Letztes Update am Di, 23.10.2018 15:15

APA / Tiroler Tageszeitung Onlineausgabe


Olympia

FIS-Präsident Kasper: Winterspiele in Peking erreichen neue Dimensionen

Das IOC-Ehrenmitglied sieht bei den China-Winterspielen im Jahr 2022 kein Ende des Gigantismus.

FIS-Präsident Gian Franco Kasper.

© gepaFIS-Präsident Gian Franco Kasper.



Peking/Seefeld – Die Olympischen Winterspiele in Peking 2022 werden nach Ansicht von IOC-Ehrenmitglied Gian Franco Kasper neue Dimensionen erreichen. Beim Forum Nordicum der nordischen Wintersportjournalisten in Seefeld sagte der Präsident des Internationalen Ski-Verbandes (FIS) am Dienstag, seine Hoffnung auf das Ende des Gigantismus bei Winterspielen hätte sich nicht erfüllt.
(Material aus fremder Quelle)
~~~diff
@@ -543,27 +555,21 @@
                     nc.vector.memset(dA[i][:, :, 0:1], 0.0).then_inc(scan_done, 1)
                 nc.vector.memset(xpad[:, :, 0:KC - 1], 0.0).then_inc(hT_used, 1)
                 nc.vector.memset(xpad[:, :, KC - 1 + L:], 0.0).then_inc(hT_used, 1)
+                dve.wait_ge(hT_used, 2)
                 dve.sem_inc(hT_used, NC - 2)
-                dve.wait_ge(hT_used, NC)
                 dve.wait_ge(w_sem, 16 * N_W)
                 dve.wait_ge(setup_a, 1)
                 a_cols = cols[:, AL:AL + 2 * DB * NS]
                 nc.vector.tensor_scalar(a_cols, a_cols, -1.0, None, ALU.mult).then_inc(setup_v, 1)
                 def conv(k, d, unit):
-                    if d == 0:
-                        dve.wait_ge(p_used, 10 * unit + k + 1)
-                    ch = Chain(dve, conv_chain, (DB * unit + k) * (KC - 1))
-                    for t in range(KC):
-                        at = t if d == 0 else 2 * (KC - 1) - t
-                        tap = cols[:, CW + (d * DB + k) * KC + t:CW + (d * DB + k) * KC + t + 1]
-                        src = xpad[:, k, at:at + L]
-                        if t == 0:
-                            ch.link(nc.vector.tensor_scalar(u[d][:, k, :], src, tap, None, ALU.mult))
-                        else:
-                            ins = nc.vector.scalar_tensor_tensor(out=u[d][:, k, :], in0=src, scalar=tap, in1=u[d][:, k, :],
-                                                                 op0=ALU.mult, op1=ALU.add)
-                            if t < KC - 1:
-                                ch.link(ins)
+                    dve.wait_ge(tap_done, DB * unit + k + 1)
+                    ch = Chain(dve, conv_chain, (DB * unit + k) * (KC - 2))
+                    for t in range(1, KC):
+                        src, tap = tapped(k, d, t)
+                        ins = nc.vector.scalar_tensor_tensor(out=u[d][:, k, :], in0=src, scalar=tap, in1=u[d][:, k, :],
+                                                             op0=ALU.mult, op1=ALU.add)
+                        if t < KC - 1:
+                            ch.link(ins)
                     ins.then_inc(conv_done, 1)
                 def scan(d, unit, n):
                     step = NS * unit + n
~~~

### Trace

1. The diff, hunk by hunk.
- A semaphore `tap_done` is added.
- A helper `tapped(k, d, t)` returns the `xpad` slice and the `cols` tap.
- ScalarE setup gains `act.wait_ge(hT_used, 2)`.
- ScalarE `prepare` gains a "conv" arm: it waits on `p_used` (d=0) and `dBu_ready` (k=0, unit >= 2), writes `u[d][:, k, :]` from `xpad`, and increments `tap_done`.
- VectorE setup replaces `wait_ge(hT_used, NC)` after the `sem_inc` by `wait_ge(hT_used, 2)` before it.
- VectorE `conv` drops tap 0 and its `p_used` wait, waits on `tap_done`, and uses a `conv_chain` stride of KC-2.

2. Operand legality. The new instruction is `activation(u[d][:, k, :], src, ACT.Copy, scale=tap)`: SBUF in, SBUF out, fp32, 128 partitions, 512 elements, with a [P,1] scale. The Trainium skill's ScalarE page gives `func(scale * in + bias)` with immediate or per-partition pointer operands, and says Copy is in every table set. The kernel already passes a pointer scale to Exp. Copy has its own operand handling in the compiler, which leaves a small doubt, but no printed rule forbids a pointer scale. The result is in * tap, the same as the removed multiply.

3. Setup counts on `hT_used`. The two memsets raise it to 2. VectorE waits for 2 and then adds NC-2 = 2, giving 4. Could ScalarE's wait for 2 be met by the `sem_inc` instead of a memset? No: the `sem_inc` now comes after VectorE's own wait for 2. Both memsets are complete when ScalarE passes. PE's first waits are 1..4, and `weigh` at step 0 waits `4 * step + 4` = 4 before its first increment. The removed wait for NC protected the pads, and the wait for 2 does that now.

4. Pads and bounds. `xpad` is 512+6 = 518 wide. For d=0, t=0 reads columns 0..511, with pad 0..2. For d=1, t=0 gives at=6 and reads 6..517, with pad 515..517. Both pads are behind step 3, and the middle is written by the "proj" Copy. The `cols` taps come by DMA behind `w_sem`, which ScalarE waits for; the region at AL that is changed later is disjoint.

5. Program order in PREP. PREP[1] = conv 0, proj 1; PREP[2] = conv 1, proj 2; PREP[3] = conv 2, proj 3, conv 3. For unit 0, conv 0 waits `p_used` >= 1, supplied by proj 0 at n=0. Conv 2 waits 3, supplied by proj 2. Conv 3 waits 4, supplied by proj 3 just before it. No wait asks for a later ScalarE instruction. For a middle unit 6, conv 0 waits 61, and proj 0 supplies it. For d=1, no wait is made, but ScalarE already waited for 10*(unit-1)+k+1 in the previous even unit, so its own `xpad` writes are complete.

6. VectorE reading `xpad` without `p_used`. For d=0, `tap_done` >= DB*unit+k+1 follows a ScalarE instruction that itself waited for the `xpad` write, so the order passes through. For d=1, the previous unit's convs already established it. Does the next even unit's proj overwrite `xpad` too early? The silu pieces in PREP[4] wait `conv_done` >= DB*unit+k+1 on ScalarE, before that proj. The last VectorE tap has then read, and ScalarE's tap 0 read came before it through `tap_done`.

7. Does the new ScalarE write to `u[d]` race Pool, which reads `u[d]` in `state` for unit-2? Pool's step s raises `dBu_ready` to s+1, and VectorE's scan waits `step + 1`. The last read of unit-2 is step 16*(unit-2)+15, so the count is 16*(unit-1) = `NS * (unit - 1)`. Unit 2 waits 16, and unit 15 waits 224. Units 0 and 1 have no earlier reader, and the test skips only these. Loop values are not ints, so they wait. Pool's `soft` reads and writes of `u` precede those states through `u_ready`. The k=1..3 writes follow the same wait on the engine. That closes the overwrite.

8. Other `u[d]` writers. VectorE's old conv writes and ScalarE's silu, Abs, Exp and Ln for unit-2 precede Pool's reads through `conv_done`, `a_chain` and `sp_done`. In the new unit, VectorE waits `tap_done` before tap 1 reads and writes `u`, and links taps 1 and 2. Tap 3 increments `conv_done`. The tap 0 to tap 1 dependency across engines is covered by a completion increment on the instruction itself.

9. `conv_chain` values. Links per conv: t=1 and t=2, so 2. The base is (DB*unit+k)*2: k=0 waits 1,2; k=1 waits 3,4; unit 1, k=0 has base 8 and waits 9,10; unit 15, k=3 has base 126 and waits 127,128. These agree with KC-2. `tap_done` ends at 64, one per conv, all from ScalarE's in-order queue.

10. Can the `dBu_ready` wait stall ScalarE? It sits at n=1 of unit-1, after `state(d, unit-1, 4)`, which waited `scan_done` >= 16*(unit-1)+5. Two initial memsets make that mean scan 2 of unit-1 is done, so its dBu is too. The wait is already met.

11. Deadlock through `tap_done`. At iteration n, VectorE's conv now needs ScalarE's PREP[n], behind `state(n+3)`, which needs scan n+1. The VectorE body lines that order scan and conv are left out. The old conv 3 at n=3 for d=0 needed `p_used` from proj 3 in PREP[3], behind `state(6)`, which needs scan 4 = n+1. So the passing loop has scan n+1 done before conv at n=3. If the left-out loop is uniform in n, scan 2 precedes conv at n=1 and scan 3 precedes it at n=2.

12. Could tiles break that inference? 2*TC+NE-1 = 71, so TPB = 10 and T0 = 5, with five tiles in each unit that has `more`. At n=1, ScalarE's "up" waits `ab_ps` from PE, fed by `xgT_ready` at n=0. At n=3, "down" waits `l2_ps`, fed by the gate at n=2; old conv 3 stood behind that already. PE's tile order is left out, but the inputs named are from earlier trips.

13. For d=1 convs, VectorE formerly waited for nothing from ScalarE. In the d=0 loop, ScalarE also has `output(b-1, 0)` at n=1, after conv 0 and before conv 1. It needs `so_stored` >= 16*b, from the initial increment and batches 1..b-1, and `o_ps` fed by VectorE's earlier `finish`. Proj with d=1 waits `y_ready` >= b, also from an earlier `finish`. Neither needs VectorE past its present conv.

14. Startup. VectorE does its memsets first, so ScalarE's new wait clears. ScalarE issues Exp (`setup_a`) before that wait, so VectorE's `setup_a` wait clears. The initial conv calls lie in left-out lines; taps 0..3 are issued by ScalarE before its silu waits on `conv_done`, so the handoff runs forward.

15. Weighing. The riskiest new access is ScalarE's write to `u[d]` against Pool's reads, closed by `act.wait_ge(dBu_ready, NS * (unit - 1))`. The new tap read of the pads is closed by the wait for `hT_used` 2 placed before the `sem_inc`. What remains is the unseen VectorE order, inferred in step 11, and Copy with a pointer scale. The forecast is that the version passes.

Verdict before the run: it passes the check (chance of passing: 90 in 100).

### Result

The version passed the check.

„In Peking soll alles größer, schöner und teurer werden als bei anderen Spielen“, sagte Kasper. Das größte Problem wird nach seiner Ansicht der Schnee. Es sei in der Olympia-Region zwar teils sehr kalt, die durchschnittliche Schneehöhe betrage aber nur fünf bis zehn Zentimeter. Für die Produktion von Kunstschnee stünde zu wenig Wasser zur Verfügung. „Das könnte dann für Probleme für die Wasserversorgung in Peking sorgen“, sagte der 74-jährige Schweizer.

Ausdrücklich lobte Kasper die Organisatoren in Sachen Umweltschutz. „Da sind sie sehr weit. Es werden nicht sinnlos Wälder abgeholzt.“

Sportlich erwartet Kasper vom Gastgeberland, dass es in der einen oder anderen Disziplin in die Weltspitze stoßen wird und auch den Medaillenspiegel durcheinanderbringen kann. Vor allem in den jungen Disziplinen im Freestyle oder Snowboard könnten sie schnell aufholen. (APA/dpa)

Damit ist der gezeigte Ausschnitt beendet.